Modulating role of RNA structure in alternative splicing of a critical exon in the spinal muscular atrophy genesNucleic Acids Research (2007)
Humans have two nearly identical copies of the survival motor neuron ( SMN ) gene, SMN1 and SMN2 . Homozygous loss of SMN1 causes spinal muscular atrophy (SMA). SMN2 is unable to prevent the disease due to skipping of exon 7. Using a systematic approach of in vivo selection, we have previously demonstrated that a weak 5′ splice site (ss) serves as the major cause of skipping of SMN2 exon 7. Here we show the inhibitory impact of RNA structure on the weak 5′ ss of exon 7. We call this structure terminal stem–loop 2 (TSL2).

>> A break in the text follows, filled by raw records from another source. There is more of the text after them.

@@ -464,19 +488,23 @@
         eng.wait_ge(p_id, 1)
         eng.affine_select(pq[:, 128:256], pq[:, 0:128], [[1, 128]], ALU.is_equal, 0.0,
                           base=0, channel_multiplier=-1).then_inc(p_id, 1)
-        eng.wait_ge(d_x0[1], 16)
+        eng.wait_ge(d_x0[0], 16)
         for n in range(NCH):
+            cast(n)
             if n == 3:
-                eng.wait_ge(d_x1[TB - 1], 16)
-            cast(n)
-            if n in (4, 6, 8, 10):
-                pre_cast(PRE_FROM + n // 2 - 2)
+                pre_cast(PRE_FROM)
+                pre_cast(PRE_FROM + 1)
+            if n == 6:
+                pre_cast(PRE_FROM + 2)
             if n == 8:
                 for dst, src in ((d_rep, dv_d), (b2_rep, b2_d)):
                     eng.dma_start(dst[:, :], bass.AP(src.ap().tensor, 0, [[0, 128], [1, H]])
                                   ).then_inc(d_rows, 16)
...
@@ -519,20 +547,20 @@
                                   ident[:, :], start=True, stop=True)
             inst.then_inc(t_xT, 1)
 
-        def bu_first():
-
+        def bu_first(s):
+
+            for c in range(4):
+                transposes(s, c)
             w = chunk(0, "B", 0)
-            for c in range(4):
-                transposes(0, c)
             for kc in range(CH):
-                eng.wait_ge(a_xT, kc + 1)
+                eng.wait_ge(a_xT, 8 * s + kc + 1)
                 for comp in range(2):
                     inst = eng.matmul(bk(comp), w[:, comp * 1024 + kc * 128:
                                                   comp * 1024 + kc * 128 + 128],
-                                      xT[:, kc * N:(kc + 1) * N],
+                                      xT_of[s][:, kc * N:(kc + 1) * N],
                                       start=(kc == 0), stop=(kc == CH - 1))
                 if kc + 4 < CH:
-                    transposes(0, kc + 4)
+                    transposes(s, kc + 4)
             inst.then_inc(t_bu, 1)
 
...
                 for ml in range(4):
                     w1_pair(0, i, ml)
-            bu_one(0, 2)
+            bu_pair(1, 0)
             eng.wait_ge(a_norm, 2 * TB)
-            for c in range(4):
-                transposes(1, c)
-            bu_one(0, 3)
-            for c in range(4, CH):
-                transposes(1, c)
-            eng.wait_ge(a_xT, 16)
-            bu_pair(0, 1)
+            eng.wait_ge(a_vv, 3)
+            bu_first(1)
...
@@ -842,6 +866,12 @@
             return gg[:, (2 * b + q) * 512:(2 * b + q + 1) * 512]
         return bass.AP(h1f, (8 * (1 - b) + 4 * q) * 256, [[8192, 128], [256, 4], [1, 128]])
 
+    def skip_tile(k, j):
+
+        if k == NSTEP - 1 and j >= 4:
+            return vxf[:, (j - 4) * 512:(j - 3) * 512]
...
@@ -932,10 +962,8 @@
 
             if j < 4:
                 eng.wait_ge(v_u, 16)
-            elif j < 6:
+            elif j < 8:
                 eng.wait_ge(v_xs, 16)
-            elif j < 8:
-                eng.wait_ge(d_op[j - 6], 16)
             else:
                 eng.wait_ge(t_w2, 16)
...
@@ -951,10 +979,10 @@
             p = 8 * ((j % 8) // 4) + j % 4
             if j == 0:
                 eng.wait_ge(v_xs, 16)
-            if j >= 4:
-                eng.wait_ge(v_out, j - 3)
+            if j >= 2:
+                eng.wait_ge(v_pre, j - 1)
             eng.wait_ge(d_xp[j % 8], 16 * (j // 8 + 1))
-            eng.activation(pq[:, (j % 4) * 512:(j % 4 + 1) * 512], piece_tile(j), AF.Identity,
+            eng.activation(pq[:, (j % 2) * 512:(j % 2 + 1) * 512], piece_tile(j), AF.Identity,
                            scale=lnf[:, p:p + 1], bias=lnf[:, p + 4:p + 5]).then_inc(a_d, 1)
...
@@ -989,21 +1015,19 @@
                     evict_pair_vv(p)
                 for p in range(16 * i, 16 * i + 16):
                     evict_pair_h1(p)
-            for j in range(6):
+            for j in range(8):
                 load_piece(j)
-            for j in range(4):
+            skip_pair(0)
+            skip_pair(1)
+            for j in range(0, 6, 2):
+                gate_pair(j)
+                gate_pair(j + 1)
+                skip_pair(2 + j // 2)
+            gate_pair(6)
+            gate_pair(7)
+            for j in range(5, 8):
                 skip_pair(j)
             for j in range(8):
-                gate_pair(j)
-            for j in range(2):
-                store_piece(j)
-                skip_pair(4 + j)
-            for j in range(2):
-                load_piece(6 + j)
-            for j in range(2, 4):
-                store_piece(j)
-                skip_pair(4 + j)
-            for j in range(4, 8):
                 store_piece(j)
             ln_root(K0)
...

Confirming the inhibitory nature of TSL2, point mutations that destabilize TSL2 promote exon 7 inclusion in SMN2 , whereas strengthening of TSL2 promotes exon 7 skipping even in SMN1 . We also demonstrate that TSL2 negatively affects the recruitment of U1snRNP at the 5′ ss of exon 7. Using enzymatic structure probing, we confirm that the sequence at the junction of exon 7/intron 7 folds into TSL2 and show that mutations in TSL2 cause predicted structural changes in this region. Our findings reveal for the first time the critical role of RNA structure in regulation of alternative splicing of human SMN.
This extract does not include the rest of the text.